Is this a correct statement or a typo? “The layouts table can also, have
many layouts.”

layouts., photos."],
INNER JOIN layouts ON layouts.property_id = properties.property_id LEFT
JOIN photos ON photos.property_id = properties.property_id WHERE
(properties.property_status=‘available’) ORDER BY layouts.rent LIMIT 20
OFFSET 0
[/code]

Which paginator are you using?
Which version of Rails?

Taking abstraction of the effect the paginator may have …

Look in Active Record Query Interface — Ruby on Rails Guides

Start with the simplest cases in rails console and build up your
query.

Probably a style of

@properties = Property.includes(:photos).
includes(:layouts).

where(“properties.property_status=‘available’”).
order(“layouts.rent”).
all

will get you close (or maybe .joins(layouts) if you really need the
INNER
JOIN
on layouts).

Try a solution where you do not set the select manually first.

By the design of SQL querying language, the raw SQL will always return
the property for each photo (if it is all executed in 1 SQL query).
But Activerecord will consolidate the different returned records in 1
record
in the @properties list (which then will :have_many photos).

HTH,

Peter

clemrock · January 25, 2012, 1:35pm

Peter - big thanks for your help. You were right - I meant to say
“the layouts table can have many photos”

Looks like this was the winner for me:

@properties = Property.paginate(:page => params[:page], :per_page =>
20).includes(:photos).includes(:layouts).order(“properties.modify_date,
layouts.modify_date”).all

Cheers!

Peter V. wrote in post #1042203:

On Mon, Jan 23, 2012 at 8:39 PM, Clem R. [email protected] wrote:

Hello,
I am looking for a join query between 3 tables that will give me the
results I’m looking for.

I have a properties tables that has many layouts and many photos as
well. The layouts table can also, have many layouts.

Is this a correct statement or a typo? “The layouts table can also, have
many layouts.”

layouts., photos."],
INNER JOIN layouts ON layouts.property_id = properties.property_id LEFT
JOIN photos ON photos.property_id = properties.property_id WHERE
(properties.property_status=‘available’) ORDER BY layouts.rent LIMIT 20
OFFSET 0
[/code]

Which paginator are you using?
Which version of Rails?

Taking abstraction of the effect the paginator may have …

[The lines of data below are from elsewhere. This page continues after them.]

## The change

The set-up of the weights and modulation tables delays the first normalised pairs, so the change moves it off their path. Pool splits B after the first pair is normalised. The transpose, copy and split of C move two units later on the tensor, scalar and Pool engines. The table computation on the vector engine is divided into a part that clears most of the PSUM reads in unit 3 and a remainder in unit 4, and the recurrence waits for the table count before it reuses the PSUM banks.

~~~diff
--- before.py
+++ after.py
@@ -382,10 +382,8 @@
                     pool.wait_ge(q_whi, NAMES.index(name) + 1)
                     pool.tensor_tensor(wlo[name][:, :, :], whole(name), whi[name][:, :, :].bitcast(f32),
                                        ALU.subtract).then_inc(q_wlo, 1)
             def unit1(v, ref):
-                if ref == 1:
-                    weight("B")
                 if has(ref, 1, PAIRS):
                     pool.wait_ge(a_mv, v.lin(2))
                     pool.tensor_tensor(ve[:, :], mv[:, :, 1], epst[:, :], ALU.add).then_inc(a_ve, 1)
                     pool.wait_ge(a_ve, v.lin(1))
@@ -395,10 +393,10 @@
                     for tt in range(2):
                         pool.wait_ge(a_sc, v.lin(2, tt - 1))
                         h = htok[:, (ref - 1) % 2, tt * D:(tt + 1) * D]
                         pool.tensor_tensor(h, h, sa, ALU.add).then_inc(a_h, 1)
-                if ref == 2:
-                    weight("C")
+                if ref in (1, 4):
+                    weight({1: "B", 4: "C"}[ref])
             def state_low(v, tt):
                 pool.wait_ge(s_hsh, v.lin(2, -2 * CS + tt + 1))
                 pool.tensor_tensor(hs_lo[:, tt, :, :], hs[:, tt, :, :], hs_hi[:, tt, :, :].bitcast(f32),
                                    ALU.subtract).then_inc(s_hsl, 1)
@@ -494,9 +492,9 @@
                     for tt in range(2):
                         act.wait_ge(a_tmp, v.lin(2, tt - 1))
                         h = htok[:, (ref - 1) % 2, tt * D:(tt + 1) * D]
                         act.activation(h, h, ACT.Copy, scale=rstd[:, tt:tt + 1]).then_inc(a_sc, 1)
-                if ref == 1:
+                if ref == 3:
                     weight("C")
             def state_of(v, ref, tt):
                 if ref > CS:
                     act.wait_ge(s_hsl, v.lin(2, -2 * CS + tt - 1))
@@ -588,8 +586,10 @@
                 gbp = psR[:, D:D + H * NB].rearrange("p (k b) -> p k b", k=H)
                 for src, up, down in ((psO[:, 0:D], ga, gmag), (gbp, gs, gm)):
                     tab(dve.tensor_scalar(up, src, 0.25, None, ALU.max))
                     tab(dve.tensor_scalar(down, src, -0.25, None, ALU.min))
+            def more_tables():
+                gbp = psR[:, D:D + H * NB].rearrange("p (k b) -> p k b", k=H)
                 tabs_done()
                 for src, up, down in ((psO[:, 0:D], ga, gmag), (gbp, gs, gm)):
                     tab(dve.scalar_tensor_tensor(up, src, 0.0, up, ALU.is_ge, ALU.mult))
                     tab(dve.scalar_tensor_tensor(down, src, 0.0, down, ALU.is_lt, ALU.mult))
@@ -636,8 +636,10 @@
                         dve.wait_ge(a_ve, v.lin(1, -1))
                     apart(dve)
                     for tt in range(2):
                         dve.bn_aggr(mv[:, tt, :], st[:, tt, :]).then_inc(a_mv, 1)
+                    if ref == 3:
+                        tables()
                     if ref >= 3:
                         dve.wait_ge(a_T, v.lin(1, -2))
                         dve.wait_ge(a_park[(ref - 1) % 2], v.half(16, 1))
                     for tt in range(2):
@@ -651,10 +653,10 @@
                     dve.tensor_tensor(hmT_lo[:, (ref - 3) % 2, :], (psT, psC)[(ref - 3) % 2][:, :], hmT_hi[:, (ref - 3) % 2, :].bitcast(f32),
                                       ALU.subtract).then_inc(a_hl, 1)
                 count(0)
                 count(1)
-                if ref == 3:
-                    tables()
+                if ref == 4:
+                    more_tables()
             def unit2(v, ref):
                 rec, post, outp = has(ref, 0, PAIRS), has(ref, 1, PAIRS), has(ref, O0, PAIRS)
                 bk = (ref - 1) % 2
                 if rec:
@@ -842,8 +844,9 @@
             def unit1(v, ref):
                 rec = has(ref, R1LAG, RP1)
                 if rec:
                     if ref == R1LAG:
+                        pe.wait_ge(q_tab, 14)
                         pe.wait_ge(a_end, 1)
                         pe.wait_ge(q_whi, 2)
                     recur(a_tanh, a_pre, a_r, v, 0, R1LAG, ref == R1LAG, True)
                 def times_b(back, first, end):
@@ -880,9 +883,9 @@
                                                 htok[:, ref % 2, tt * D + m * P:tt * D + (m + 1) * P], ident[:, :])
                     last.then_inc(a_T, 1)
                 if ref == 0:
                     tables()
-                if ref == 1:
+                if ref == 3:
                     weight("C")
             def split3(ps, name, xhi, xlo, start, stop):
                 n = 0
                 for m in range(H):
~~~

Look in Active Record Query Interface — Ruby on Rails Guides

Start with the simplest cases in rails console and build up your
query.

Probably a style of

@properties = Property.includes(:photos).
includes(:layouts).

where(“properties.property_status=‘available’”).
order(“layouts.rent”).
all

will get you close (or maybe .joins(layouts) if you really need the
INNER
JOIN
on layouts).

Try a solution where you do not set the select manually first.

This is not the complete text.